А. И. Герцен. «Былое и думы»
* * *

      Верхний свет погасив над страной,

      ночь стоит за околицей неба.

      Кружит головы ветер чумной,

      как во время Бориса и Глеба.

      Кто там – пень, или заяц, иль волк?

      Крест с тобою, проваливай на хер

      от греха, будь ты сам Святополк

      в наизнанку холщовой рубахе.

      Верно, вывернут век наиспод,

      будто веко над оком белесым,

      раз уж чертополох не берет

      колченогого мелкого беса,

      раз уж пламенем синим горит

      Мономахова шапка на воре,

      и по шву потайному трещит

      территория страха и горя.

      Позвоночник Уральской гряды

      выгибает звериную спину,

      и поджилки железной руды

      так дрожат, что трясутся осины.

      Шестипалой звезды черностоп

      достает от утроб до колодцев,

      и с опаской глядят на восток

      двухголовые лица уродцев.

Сергей Самойленко

      «Приучаю к людскости», или задачи эпохи Нового времени в России

      Вместо введения

      Век веку рознь. Век – не эра. Век – не этап. Век – не период. Век – не столетие. Он бывает длинен, бывает и краток, бывает и сокращен. В истории России явственно виден «короткий» XVII, длившийся разве что с 1613 года по 1696-й; почти «нормальный» XIX, занявший период с 1812-го по 1914-й; все еще неизвестный в окончании своем, все еще наш XX, ничуть не законченный мифическим 11 сентября 2001-го; долгий-предолгий XVIII, стартовавший в 1696-м и завершившийся если не 1812-м, то коллективным самоубийством в 1825-м…
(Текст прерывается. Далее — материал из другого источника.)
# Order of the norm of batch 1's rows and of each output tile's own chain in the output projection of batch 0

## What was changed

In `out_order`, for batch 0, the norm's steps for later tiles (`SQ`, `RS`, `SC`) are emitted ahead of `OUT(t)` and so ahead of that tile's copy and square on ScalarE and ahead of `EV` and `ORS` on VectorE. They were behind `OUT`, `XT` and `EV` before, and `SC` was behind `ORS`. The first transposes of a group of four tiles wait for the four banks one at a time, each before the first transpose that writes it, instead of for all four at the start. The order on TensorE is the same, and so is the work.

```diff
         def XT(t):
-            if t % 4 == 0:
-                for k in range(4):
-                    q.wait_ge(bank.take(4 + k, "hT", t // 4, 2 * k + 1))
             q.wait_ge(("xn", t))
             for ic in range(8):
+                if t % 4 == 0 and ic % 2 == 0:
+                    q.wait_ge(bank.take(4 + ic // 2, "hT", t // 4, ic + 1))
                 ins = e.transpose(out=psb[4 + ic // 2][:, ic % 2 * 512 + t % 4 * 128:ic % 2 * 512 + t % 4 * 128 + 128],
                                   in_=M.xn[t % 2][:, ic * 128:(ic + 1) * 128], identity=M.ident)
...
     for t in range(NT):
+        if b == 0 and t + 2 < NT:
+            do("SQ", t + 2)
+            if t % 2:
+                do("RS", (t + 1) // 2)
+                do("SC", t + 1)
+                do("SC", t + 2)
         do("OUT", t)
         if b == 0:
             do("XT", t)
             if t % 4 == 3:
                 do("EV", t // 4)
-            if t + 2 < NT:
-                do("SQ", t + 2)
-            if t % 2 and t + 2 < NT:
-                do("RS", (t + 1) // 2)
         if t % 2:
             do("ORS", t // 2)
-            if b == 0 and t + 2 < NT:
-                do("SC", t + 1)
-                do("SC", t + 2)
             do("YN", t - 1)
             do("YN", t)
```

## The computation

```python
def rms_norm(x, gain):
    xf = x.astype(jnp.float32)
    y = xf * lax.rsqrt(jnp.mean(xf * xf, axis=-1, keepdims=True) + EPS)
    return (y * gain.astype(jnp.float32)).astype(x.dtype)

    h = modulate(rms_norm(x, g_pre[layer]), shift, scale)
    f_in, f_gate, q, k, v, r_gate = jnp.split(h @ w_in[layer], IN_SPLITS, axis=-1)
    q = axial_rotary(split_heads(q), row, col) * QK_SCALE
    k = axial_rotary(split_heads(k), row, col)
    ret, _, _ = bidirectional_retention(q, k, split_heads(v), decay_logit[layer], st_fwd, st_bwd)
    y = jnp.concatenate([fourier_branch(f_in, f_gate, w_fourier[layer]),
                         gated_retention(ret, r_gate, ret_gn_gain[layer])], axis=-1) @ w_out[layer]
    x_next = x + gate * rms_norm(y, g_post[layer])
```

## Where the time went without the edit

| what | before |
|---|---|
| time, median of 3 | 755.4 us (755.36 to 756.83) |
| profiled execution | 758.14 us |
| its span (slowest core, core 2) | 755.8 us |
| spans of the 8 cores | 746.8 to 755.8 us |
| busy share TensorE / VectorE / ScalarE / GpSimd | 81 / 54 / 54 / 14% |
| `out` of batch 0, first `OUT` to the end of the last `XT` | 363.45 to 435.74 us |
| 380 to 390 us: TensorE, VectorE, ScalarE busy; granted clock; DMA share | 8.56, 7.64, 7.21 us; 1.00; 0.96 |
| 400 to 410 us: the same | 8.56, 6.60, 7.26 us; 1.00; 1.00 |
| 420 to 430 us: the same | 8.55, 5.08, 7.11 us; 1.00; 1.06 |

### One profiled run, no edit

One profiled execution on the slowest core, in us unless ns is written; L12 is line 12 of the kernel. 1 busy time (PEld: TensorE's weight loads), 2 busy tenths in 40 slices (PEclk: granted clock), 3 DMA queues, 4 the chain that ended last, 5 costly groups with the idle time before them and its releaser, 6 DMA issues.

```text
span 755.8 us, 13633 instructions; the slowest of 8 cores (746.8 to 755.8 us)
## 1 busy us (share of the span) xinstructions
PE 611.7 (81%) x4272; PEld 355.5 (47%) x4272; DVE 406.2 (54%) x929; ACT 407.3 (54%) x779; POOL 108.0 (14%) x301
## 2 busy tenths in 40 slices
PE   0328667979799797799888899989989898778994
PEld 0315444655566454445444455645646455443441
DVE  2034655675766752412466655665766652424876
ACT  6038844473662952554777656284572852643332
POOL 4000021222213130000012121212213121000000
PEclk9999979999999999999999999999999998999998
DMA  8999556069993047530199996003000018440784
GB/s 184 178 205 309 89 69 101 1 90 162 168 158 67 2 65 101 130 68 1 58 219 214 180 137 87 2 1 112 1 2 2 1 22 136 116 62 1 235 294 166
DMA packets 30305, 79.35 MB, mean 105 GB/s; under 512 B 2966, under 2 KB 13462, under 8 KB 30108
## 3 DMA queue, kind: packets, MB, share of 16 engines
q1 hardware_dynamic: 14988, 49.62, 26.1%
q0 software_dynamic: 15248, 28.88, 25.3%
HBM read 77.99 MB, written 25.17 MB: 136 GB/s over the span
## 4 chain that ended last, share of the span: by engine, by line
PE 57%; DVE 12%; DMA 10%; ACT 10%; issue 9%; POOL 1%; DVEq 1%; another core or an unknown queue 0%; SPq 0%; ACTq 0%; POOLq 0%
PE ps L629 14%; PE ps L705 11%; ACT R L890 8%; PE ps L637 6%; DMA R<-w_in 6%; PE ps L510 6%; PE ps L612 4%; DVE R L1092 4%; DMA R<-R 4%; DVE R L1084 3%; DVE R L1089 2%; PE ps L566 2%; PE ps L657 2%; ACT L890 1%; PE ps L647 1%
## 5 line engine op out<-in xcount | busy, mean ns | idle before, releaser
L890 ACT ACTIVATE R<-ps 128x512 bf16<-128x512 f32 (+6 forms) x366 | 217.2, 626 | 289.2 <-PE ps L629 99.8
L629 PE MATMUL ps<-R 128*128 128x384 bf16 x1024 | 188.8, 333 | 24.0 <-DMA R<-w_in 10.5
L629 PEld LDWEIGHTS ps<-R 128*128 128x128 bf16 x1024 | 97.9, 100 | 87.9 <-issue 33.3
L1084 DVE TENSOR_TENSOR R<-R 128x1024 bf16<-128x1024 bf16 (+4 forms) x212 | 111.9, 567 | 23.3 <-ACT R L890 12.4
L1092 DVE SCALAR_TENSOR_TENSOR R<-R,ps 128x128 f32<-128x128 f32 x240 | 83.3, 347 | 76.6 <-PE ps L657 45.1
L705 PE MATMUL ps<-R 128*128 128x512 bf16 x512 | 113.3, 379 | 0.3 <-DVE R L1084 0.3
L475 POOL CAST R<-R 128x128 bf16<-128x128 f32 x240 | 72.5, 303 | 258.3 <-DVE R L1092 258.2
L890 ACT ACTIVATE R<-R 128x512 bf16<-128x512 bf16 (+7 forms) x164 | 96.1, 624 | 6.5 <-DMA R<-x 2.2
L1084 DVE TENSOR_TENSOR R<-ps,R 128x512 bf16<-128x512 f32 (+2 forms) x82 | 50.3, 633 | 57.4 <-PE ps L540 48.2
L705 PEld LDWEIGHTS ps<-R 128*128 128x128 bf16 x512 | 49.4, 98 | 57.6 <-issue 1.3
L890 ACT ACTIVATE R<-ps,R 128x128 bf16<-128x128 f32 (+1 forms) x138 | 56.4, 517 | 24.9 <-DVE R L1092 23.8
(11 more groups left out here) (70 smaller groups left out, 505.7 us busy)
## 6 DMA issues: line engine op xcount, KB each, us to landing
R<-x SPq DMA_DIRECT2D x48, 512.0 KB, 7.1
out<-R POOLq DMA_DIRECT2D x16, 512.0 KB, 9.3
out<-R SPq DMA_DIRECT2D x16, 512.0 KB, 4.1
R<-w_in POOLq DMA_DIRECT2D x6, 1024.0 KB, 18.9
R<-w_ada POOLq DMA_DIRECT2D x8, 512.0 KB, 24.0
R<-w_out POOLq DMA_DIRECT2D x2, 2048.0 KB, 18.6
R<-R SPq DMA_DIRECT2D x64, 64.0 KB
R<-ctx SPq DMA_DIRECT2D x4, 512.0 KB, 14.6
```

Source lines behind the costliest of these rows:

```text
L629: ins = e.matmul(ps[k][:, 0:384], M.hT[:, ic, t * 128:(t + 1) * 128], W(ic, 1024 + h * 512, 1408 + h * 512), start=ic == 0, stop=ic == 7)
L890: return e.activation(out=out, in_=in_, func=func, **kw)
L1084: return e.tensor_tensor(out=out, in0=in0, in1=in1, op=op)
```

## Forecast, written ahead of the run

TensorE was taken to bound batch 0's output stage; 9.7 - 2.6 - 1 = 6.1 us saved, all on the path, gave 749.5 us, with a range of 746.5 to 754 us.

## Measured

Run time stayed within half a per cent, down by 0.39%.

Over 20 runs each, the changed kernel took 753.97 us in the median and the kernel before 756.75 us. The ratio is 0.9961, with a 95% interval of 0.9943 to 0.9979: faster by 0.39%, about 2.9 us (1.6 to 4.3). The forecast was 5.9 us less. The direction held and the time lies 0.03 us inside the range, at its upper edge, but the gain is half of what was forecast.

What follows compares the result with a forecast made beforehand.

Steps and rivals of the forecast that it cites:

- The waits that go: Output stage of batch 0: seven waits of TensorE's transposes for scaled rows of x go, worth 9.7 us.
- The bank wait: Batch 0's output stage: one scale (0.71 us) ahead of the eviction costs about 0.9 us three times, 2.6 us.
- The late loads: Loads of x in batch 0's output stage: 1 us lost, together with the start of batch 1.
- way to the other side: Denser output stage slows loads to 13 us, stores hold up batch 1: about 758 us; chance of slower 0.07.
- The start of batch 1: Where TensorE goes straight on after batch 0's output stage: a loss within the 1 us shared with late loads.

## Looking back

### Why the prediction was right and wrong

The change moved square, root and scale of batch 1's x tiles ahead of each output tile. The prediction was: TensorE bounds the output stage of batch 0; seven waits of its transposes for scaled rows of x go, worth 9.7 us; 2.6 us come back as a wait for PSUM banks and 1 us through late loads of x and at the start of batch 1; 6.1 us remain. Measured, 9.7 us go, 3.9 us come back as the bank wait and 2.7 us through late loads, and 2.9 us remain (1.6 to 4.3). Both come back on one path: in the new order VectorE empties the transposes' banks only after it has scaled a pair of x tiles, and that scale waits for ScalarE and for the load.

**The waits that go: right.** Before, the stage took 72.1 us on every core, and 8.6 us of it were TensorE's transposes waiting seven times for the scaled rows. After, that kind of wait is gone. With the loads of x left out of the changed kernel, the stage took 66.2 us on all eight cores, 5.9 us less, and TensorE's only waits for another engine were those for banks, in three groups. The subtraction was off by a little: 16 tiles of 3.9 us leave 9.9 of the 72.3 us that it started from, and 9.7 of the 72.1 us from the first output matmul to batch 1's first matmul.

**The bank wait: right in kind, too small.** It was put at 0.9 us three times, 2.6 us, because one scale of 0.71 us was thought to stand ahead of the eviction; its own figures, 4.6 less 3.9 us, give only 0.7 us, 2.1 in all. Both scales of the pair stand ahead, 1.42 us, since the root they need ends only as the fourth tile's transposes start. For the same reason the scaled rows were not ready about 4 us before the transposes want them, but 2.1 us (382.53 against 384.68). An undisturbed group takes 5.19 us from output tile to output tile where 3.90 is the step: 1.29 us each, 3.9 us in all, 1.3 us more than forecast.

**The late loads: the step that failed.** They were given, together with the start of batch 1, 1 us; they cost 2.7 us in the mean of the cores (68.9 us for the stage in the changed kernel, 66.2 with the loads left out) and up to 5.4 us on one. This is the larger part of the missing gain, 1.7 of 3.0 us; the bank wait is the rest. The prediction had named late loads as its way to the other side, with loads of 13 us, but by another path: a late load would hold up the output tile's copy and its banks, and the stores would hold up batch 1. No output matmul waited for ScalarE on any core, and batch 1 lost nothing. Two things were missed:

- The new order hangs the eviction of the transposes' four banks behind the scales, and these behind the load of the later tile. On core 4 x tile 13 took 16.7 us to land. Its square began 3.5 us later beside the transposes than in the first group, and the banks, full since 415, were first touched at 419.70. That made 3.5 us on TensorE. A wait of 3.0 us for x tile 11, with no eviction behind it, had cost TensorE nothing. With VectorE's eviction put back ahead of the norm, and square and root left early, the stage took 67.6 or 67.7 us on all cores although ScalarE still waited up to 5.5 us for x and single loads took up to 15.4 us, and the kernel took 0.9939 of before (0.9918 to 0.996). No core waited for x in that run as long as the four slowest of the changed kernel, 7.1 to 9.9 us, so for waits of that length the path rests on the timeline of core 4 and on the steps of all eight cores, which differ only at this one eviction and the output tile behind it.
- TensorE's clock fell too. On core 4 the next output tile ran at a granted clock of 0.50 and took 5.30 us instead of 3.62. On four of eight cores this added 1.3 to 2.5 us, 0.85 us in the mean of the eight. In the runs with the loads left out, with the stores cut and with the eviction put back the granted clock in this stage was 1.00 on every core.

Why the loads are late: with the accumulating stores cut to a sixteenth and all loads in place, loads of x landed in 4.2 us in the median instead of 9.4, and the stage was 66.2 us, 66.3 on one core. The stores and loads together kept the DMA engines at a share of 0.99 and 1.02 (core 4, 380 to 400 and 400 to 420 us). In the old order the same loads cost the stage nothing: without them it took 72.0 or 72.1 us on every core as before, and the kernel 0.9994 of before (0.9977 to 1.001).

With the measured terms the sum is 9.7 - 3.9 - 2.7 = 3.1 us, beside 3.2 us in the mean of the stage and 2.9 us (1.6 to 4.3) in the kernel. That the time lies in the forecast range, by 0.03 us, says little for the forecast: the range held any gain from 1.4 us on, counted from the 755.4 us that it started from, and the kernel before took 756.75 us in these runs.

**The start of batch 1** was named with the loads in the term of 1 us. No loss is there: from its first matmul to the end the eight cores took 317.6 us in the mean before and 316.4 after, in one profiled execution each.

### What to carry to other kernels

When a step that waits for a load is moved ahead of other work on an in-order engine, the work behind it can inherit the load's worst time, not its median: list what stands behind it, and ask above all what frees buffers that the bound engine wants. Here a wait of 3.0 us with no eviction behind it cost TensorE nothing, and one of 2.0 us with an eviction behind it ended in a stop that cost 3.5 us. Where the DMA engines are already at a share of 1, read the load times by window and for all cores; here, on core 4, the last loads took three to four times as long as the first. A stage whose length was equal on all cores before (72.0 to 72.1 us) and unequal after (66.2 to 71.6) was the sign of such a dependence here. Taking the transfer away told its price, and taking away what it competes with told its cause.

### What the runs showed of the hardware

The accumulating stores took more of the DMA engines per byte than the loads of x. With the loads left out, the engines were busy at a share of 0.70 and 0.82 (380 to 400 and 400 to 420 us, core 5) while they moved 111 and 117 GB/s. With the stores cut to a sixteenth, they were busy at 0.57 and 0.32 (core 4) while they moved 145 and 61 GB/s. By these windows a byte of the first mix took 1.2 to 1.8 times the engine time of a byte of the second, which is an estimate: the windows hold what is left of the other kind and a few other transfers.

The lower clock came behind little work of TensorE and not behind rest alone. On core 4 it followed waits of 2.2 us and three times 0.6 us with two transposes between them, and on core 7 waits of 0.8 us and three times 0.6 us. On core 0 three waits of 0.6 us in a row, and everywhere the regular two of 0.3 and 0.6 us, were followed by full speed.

      В привычном слуху и давно набившем оскомину утверждении, будто эру Нового времени в России открывает XVIII век, есть и противоречие, и лукавство. А в постулировании более чем тысячелетней непрерывной истории страны – и невольная ложь дежурного камлания, и Minderwertigkeitgefuhl, будто бы еще римлянам не надо было перетерпеть цареву эпоху, со свету сжить этрусков, взять всю Италию, создать крепкую Республику, зиждить по всем Апеннинам великое государство, дабы наконец позволить себе перевести на латынь «Одиссею» и тем самым обусловить право внести свой, едва ли не первый вклад в то, что теперь привычно величается сокровищницей мировой культуры…

      Русское Средневековье – тысячелетие без малого – давняя эпоха. А русское Новое время – наше вчера, если не нынешнее сегодня. В нем – наши беды и победы, разочарования и вдохновения, сокрушения и радости, прошлые ошибки и будущие глупости…
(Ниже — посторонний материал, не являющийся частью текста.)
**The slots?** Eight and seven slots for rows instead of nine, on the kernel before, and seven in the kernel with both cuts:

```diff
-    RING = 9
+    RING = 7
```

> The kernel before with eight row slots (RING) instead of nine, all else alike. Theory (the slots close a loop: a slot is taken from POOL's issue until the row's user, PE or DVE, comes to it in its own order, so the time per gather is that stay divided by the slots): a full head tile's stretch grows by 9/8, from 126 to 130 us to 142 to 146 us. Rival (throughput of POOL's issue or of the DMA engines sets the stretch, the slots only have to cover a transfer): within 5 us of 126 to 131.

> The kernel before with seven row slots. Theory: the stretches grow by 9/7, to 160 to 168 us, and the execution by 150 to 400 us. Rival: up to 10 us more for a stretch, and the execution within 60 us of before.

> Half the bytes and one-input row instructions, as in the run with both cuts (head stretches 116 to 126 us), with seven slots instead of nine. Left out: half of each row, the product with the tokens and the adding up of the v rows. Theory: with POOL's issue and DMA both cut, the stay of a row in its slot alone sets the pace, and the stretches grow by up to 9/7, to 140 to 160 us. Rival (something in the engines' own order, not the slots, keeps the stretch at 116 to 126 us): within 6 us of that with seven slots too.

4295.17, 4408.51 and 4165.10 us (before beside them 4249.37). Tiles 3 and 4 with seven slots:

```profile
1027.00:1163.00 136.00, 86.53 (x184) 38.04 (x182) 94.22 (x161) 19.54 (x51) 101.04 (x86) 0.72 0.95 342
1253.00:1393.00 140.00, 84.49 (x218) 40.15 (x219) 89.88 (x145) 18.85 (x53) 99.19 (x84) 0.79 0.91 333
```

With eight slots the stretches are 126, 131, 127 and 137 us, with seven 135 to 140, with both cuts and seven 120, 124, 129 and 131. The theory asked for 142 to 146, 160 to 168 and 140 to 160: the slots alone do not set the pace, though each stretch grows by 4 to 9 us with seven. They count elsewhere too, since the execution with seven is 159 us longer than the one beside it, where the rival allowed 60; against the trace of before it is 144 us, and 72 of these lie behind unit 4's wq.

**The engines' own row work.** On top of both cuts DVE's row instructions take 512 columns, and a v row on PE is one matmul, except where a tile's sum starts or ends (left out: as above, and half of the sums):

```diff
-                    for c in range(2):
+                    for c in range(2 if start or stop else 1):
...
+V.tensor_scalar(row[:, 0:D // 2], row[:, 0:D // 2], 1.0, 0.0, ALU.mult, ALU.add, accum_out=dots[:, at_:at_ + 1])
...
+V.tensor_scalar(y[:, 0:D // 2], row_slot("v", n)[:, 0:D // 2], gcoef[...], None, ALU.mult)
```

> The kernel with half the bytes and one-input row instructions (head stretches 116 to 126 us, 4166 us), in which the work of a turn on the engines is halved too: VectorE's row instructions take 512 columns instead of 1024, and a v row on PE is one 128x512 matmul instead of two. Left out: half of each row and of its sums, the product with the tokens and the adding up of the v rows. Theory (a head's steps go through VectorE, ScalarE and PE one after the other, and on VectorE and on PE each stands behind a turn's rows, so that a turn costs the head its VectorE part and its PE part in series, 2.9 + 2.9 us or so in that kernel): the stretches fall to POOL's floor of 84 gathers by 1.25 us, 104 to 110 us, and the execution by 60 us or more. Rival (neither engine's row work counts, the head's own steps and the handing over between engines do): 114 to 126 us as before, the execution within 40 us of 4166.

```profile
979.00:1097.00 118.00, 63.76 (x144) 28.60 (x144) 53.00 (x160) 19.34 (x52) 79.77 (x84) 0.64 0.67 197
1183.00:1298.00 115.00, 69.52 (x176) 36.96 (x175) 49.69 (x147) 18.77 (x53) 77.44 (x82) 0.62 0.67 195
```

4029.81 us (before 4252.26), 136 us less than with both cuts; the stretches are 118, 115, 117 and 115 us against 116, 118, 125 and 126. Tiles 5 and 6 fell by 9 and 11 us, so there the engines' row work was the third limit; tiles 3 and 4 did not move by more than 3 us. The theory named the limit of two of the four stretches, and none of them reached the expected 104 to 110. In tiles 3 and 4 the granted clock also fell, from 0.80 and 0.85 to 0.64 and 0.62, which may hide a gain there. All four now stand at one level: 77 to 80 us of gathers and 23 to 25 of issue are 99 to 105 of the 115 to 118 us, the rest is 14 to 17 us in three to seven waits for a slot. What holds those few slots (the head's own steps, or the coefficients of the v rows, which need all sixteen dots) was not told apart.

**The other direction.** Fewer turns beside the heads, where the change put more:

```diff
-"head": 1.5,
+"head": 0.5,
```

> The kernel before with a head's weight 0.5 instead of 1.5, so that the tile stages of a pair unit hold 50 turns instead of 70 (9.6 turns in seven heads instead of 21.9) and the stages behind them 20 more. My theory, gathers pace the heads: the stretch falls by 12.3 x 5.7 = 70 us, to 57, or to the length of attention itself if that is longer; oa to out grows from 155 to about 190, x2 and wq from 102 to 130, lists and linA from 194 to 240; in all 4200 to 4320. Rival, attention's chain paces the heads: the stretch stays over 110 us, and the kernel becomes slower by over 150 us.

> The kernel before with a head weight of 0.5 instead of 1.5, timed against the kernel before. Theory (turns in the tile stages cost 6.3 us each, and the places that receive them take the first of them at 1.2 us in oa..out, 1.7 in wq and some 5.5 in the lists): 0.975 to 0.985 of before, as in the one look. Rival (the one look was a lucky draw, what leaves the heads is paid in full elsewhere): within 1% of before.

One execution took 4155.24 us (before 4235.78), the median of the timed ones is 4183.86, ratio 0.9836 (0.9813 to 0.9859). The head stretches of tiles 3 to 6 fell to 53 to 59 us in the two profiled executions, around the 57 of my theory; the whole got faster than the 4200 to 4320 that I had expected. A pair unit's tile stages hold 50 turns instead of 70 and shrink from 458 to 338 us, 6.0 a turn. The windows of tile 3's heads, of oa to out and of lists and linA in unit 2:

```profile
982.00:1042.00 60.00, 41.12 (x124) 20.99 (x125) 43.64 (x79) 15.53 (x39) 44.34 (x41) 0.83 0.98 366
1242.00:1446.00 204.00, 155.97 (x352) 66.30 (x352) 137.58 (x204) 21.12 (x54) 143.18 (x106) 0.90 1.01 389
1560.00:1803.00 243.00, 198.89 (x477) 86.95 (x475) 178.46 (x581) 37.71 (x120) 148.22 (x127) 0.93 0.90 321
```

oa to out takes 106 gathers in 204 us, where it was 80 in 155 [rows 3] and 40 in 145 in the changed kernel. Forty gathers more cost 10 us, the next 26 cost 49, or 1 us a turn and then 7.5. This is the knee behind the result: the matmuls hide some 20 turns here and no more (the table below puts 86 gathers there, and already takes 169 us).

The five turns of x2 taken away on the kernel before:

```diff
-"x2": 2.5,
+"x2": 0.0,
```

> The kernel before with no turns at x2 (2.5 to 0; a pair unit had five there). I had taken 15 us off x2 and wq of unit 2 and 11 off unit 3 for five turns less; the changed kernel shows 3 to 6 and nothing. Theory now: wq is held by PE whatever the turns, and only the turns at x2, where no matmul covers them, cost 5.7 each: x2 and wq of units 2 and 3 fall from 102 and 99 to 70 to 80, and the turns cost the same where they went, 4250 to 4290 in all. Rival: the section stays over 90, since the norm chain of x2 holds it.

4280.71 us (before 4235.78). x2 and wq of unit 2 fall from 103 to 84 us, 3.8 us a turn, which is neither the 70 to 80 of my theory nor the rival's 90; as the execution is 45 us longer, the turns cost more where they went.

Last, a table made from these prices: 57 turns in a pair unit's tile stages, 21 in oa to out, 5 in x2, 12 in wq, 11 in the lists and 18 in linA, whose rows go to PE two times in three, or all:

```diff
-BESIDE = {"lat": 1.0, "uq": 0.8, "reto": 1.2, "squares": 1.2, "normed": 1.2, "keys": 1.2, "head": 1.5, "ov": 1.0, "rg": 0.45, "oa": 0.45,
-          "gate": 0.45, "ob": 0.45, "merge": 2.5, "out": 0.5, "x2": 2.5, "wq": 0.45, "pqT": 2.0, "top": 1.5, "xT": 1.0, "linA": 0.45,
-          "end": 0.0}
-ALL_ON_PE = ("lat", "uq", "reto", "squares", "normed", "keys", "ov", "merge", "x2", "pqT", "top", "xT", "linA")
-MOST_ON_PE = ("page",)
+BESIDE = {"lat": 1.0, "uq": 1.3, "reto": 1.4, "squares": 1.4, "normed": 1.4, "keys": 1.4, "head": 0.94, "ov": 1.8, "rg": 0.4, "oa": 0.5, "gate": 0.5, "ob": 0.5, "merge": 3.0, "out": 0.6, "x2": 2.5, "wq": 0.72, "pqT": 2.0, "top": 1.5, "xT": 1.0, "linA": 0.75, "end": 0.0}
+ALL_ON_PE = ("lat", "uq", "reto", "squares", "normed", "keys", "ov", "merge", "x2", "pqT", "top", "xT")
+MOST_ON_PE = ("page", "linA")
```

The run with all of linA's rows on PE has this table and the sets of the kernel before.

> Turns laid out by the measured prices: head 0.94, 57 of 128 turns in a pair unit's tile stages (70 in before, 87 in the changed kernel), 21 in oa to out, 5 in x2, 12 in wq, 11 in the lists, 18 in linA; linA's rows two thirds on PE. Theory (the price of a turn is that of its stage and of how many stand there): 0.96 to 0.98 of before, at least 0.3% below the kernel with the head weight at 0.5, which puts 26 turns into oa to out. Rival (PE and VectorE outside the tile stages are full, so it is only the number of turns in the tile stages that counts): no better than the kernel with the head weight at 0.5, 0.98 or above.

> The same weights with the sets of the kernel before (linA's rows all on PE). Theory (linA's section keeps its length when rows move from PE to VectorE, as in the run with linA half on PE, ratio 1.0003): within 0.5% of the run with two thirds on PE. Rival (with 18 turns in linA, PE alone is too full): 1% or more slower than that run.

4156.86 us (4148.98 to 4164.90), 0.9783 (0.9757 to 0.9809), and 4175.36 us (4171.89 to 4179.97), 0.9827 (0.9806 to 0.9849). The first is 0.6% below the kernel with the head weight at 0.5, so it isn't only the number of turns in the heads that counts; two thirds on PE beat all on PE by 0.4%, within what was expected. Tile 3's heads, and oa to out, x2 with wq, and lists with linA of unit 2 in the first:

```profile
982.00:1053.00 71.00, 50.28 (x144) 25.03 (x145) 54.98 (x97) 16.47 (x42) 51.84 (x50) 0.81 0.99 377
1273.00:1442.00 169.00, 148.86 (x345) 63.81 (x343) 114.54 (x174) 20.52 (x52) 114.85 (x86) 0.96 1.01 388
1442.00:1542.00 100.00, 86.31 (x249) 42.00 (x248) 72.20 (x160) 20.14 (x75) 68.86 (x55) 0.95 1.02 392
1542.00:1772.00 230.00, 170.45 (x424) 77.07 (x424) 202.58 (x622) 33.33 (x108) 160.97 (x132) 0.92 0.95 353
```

      Мысль о России в XVIII веке, дума о родине на рубеже ее XVII–XVIII столетий, размышление о петровской эпохе и, стало быть, о «деле Петровом» и деле России далее – едва ли не самая тяжелая русская идея. И чем труднее, конфликтнее и путаннее время, которому стал обречен мыслитель в поза-позапрошлом веке, тем больше претензий и счетов у него к Петру: вопросов общих и личных, маргиналий на полях государственной скрижали и отрывных листках календаря личной судьбы… Не в каждом уже русском доме жительствует Спаситель, но во всех Петр Алексеевич – член семьи: любимый или проклятый, желанный или постылый, единственный или позорный. Даже для тех, кому Петр I – преступник, он – свой злодей; он – вернувшийся из зоны непутевый брат; он – загулявший, но единственный муж; он – вышедший из лагеря отец; он – возлюбленный блудный сын…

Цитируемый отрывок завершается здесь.